The identifier of a person combines an expression of the name of the person, in ASCII transliteration, with a date in the lifetime of the person. If the person does not give us a date, we use the date of registration.  In each ACIS installation a prefix is added. For RePEc, the prefix is “RePEc:per:”. Thus RePEc:per:1965-06-05:thomas_krichel is a typical identifier. This identifier is called the person handle. The person handle is an intelligent identifier. When looking at the identifier a human should be able to find the person in question.  The use of the date means that the identifier is long-lived. The scheme can be used without any problem for several centuries, which is what we aim at in building personal identification. Thus intelligence and longevity are the attraction of this scheme.  However, they also imply drawbacks to the scheme. First, some people object to their birthdays being made public. Second, if the name of the person changes, she may be tempted to change it. Third, the handle is long, and we know, from our experience with users, that they prefer short handles. As an aside, HoPEc, the precursor system did not show handles at all, since the dates buried in them were used as password.

These problems with the use of personal handles lead Ivan to construct an alternative scheme to refer to a person known as the “short-id”. The short-id is formed by taking the first letters of the person’s first and last name and appending a counter to ensure uniqueness. This is a typically dumb identifier. It is short, but relies on a feature of ACIS and will not be of much use in future centuries when, ACIS is likely to be gone. While ACIS is around, it is safe to deploy short-ids. Strictly speaking, though, a short-id does not identify the person. Instead, it identifies the record in ACIS that describes the person.

5:

Users of document archives must be given access to the latest version of the ACIS database. However, they do not need to see the whole database, but only a part of it. They should not be given access to the whole database anyway, some elements, such as email addresses, for example, must be hidden from public access. At document archive services, users will interact with interfaces that will allow them:

  • to verify a known short-id
  • to query the ACIS database for short-ids and/or handles matching a name variation

This will be achieved using the MySQL database used by ACIS. Such databases can be accessed remotely over the network. Currently, ACIS creates some tables for its own work.  We will document those existing tables and we will define new tables, especially intended for the external use.

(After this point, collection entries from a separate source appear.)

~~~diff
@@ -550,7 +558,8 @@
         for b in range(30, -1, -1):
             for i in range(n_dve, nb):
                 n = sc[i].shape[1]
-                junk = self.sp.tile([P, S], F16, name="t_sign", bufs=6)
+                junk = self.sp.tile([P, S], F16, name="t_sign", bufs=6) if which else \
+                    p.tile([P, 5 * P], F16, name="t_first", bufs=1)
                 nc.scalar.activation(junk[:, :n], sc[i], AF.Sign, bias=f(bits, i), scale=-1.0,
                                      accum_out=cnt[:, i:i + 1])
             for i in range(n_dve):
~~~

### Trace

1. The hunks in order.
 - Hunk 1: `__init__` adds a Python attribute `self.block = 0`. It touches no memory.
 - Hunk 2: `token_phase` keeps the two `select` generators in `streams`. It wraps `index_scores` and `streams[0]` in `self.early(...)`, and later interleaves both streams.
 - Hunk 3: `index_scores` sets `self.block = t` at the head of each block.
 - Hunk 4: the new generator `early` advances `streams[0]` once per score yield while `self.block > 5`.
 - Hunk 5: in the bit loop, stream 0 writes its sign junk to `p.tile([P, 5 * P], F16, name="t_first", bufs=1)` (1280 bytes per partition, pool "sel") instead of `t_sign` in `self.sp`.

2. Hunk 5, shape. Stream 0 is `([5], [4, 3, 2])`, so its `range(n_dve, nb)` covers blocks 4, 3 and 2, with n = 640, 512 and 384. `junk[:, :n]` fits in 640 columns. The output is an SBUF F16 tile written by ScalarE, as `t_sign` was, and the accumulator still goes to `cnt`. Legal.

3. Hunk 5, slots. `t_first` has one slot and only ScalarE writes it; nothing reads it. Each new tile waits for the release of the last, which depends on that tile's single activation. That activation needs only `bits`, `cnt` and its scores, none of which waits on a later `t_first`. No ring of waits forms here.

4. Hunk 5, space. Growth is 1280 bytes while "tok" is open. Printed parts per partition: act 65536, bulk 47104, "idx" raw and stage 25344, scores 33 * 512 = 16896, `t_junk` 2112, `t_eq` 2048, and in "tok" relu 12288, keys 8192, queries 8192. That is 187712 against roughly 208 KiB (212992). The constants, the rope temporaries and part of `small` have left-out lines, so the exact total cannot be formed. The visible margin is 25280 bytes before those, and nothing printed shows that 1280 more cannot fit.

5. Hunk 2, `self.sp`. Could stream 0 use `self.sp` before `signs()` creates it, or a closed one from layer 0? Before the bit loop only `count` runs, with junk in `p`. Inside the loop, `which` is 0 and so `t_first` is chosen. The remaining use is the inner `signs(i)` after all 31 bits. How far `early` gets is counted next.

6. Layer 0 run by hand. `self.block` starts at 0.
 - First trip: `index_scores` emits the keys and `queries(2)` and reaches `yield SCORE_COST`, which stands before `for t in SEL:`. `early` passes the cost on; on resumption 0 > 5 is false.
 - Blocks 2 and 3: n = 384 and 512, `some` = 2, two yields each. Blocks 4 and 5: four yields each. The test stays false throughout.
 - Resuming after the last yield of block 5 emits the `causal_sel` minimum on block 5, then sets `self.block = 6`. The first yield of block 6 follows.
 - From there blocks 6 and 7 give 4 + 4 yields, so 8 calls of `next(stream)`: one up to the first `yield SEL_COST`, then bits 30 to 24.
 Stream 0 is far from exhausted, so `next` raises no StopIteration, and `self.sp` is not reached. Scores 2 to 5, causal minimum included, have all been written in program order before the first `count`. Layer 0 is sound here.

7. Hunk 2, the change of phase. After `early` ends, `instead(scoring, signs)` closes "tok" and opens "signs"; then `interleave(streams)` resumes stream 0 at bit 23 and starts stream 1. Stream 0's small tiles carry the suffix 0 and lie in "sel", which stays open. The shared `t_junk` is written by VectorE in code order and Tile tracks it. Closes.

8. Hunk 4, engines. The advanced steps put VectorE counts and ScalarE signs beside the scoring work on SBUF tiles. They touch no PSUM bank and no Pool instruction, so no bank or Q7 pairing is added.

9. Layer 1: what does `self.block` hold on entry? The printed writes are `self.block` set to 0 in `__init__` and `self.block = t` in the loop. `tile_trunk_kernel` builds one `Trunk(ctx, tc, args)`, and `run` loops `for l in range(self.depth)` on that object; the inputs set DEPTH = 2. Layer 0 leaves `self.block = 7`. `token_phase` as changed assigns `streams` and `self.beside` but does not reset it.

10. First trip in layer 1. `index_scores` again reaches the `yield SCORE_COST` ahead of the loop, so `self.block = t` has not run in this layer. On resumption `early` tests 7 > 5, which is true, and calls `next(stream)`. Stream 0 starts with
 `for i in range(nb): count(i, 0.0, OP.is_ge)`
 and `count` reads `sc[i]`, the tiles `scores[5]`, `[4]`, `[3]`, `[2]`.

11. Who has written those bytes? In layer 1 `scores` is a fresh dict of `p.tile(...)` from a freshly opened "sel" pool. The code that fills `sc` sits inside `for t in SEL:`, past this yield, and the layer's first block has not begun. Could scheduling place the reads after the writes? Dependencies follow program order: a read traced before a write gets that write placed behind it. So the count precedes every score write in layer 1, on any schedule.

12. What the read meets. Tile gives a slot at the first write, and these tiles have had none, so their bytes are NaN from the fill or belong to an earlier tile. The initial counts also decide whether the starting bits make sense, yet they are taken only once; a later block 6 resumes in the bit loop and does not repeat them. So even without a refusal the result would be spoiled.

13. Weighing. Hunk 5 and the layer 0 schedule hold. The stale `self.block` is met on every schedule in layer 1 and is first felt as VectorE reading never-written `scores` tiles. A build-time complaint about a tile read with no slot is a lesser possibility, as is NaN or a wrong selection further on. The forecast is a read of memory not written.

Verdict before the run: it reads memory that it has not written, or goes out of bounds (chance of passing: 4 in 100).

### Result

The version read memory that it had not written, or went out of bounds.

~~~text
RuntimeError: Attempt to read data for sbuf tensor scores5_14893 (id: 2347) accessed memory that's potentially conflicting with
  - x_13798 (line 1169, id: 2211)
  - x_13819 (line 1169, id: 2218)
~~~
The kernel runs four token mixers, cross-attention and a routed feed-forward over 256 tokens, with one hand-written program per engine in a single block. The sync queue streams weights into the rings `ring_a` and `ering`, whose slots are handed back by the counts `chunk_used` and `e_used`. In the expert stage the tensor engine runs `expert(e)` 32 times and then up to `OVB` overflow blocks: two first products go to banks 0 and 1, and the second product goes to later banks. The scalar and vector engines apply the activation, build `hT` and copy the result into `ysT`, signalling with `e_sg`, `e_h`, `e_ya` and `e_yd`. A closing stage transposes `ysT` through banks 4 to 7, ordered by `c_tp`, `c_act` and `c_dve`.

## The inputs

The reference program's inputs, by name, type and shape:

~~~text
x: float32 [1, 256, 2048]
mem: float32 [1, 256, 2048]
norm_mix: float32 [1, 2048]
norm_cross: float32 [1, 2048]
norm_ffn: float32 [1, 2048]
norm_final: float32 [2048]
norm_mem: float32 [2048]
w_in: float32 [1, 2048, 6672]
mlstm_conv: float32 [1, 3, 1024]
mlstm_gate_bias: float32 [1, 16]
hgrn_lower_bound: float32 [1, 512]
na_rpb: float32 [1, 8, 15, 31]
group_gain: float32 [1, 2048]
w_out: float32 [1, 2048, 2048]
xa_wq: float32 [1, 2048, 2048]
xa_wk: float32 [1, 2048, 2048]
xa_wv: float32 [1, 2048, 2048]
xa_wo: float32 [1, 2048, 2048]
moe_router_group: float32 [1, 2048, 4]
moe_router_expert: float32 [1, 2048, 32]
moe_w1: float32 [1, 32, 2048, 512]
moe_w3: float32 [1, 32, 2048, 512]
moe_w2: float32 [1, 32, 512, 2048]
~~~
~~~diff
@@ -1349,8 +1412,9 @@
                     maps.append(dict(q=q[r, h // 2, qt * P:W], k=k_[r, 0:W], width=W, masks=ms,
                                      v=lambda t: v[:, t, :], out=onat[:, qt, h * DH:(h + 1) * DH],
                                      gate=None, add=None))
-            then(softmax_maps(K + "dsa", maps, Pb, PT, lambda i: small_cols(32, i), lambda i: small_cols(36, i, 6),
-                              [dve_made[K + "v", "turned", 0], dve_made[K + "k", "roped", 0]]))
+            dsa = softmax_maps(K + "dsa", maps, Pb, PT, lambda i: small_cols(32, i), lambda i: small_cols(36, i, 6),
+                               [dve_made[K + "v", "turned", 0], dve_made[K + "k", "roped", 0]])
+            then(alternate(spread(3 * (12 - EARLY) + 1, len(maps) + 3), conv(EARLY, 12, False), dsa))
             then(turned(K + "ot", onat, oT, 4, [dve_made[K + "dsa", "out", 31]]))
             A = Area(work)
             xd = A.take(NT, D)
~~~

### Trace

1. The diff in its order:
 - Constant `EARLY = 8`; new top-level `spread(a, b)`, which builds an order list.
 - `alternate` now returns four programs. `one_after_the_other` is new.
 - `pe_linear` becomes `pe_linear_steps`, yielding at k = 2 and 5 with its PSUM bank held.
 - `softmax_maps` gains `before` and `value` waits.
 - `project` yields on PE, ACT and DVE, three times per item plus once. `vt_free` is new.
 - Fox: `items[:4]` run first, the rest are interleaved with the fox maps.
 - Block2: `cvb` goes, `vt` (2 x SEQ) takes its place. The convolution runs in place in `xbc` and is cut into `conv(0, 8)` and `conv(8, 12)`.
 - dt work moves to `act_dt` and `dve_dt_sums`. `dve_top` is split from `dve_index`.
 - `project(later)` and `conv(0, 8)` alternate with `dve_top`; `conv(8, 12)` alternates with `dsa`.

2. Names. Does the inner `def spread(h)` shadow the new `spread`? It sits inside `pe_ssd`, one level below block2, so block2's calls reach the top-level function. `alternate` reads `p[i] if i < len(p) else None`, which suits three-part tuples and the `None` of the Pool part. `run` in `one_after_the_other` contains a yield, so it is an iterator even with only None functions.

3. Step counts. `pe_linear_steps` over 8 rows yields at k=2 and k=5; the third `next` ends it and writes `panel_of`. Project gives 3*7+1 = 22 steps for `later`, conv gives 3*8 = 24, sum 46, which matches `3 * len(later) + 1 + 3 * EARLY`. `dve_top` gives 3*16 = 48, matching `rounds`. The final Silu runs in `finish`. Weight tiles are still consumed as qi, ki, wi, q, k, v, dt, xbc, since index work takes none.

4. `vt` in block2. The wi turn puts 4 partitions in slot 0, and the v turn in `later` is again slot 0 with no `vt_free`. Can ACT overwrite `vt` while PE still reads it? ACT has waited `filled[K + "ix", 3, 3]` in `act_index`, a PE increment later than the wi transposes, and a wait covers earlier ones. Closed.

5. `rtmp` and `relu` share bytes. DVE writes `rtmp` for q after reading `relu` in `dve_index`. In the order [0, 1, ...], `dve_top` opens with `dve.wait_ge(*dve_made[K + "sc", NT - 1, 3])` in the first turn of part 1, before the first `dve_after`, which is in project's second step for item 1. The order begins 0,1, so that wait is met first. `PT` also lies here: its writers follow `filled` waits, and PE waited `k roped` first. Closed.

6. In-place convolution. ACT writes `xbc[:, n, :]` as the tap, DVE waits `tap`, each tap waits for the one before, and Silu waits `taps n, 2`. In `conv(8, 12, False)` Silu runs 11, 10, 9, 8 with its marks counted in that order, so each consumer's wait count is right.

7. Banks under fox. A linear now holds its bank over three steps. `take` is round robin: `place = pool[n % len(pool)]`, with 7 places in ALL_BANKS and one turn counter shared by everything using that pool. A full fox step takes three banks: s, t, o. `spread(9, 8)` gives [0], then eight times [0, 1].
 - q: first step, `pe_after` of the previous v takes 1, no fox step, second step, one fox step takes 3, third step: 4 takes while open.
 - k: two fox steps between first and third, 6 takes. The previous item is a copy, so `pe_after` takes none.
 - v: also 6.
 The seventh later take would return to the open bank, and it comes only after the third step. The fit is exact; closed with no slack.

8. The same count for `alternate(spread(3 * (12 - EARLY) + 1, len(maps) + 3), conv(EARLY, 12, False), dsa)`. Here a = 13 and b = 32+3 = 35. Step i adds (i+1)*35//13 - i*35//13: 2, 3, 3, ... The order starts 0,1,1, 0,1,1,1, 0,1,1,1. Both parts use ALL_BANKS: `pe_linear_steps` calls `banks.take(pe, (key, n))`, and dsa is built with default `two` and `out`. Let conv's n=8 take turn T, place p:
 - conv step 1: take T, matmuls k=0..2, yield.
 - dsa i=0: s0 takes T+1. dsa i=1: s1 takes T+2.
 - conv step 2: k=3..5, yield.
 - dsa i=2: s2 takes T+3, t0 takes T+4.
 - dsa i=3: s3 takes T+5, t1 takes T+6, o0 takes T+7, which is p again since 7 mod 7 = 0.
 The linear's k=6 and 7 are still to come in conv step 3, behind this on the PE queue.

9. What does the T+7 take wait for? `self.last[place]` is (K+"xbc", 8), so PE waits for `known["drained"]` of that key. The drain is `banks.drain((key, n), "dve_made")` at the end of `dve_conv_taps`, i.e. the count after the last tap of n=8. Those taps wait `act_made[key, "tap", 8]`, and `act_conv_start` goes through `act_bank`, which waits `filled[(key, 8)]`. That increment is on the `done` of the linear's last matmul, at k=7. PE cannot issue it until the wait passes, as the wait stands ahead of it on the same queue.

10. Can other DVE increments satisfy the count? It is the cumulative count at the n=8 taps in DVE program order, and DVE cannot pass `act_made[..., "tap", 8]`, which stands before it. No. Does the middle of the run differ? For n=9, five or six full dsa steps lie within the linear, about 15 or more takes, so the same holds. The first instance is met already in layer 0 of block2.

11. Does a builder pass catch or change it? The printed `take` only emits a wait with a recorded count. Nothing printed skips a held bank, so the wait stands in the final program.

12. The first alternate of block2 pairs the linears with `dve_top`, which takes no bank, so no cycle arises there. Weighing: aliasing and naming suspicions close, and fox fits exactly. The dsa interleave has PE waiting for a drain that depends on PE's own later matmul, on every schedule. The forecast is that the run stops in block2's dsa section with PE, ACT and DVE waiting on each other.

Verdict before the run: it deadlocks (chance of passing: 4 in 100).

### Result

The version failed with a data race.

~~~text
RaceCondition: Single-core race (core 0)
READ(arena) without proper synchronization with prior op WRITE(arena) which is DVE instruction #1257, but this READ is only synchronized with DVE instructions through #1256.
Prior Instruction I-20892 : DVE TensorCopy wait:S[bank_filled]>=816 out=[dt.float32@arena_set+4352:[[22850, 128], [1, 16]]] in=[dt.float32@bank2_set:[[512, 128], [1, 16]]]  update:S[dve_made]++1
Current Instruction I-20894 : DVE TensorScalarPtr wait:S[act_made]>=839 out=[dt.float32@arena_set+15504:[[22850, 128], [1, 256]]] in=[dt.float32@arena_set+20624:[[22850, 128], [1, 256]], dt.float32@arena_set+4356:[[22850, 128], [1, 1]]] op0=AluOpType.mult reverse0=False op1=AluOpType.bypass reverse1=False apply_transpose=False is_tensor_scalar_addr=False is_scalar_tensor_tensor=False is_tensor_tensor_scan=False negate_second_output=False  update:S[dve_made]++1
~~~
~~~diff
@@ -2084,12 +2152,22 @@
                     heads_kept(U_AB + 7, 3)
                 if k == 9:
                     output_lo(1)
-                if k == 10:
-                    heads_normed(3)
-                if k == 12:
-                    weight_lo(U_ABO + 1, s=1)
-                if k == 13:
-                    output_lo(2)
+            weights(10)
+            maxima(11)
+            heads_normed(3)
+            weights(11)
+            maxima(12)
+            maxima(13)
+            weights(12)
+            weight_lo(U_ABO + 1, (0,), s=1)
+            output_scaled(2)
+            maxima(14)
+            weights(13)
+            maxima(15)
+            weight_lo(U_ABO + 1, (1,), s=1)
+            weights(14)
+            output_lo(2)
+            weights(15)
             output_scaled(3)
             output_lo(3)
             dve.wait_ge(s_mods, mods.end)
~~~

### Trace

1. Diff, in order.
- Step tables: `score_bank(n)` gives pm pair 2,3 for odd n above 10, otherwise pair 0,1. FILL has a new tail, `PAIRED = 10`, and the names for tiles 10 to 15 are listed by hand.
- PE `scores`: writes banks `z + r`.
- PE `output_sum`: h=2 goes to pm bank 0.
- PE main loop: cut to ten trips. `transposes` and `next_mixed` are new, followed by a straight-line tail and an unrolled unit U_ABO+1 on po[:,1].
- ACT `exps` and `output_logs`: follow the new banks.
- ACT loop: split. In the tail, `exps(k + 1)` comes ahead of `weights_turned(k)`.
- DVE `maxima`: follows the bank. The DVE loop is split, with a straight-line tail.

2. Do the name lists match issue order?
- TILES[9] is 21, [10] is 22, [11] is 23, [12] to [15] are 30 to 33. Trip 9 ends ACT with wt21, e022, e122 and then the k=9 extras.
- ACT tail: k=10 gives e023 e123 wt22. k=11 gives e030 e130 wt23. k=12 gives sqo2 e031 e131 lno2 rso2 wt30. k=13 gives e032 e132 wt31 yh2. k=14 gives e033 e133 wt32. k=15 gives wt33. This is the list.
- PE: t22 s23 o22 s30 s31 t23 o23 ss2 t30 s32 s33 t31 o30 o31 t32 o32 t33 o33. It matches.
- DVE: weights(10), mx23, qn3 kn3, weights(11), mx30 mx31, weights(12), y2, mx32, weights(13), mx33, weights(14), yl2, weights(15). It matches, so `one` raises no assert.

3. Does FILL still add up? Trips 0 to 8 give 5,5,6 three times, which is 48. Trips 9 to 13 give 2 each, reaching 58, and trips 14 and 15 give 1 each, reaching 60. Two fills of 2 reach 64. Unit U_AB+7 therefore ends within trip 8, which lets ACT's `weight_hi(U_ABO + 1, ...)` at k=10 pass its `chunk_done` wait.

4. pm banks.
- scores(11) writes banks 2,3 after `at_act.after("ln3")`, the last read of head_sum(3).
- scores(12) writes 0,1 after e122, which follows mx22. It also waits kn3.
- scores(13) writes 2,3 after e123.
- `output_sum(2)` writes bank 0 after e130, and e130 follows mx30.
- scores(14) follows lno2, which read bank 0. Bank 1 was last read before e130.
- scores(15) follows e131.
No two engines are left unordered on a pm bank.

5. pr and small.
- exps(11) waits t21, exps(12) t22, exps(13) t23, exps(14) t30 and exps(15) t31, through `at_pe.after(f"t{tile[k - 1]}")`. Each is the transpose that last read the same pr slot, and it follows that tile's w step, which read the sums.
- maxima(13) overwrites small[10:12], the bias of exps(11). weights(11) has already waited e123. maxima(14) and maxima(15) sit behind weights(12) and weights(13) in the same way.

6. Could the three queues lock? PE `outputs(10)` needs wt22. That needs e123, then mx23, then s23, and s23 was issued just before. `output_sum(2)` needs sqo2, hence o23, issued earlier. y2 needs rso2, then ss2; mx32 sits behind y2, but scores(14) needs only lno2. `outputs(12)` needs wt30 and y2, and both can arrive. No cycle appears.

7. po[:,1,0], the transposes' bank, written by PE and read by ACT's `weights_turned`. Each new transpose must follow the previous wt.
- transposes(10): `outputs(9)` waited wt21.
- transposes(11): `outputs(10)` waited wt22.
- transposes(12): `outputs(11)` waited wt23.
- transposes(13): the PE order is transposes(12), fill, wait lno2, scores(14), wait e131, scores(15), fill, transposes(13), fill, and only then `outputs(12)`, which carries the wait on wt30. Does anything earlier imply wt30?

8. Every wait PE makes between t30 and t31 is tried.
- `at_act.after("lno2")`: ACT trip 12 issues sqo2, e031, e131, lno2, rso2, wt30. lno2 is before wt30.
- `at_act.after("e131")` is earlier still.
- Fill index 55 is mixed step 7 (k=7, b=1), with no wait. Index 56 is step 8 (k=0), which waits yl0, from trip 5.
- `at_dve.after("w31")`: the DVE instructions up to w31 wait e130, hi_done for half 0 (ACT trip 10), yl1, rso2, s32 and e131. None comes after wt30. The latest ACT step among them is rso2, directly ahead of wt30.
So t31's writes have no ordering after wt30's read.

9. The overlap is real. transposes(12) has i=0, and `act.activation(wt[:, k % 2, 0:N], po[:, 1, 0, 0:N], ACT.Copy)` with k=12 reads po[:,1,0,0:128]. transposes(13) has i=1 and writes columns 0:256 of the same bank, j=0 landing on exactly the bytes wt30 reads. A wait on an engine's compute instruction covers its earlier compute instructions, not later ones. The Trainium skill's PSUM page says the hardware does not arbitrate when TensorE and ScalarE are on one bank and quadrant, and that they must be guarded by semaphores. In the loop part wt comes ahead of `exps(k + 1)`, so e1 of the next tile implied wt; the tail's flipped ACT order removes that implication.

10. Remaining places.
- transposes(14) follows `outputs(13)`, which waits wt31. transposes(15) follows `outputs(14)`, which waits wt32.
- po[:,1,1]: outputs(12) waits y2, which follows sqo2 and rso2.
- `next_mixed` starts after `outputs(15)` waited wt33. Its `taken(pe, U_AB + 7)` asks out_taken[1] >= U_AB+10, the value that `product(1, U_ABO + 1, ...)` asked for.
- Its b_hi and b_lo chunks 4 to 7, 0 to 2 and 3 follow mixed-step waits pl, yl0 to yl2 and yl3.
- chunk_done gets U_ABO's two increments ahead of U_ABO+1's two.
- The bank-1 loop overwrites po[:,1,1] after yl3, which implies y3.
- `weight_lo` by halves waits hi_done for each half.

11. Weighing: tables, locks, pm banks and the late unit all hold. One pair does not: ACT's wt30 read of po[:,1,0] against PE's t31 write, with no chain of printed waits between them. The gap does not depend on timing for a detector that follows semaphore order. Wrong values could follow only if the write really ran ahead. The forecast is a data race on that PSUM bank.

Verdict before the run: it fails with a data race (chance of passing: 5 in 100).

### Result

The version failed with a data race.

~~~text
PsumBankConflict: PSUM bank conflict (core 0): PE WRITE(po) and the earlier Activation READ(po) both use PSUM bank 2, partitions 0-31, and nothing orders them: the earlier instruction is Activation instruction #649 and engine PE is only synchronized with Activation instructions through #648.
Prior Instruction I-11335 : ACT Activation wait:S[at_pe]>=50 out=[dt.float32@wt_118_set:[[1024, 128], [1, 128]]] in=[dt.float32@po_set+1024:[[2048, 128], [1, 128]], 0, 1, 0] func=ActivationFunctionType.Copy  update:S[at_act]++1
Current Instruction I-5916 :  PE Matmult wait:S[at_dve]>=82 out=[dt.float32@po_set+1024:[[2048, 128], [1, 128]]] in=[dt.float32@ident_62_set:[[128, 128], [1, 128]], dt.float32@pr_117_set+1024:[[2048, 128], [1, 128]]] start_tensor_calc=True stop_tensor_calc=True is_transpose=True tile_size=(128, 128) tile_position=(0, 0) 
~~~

By default, these tables will cover

  • name data (first name, last name etc)
  • name variations
  • handles
  • short ids

By default, these tables will be open for public access by anyone. But ACIS installation administrators can easily restrict access to those databases, if they so wish. There are free, open-source tools, such as phpMyAdmin which can help with the task.

6:

In fact, it issues a request to ACIS update-daemon to process it.

7:

But note that data-mirroring mechanism will have to exist in the first place anyway, to get the data into ACIS in the first place. All that has to be done is allow such software to process a small set of records.  Ideally there should be only one. Under OAI, this is trivial.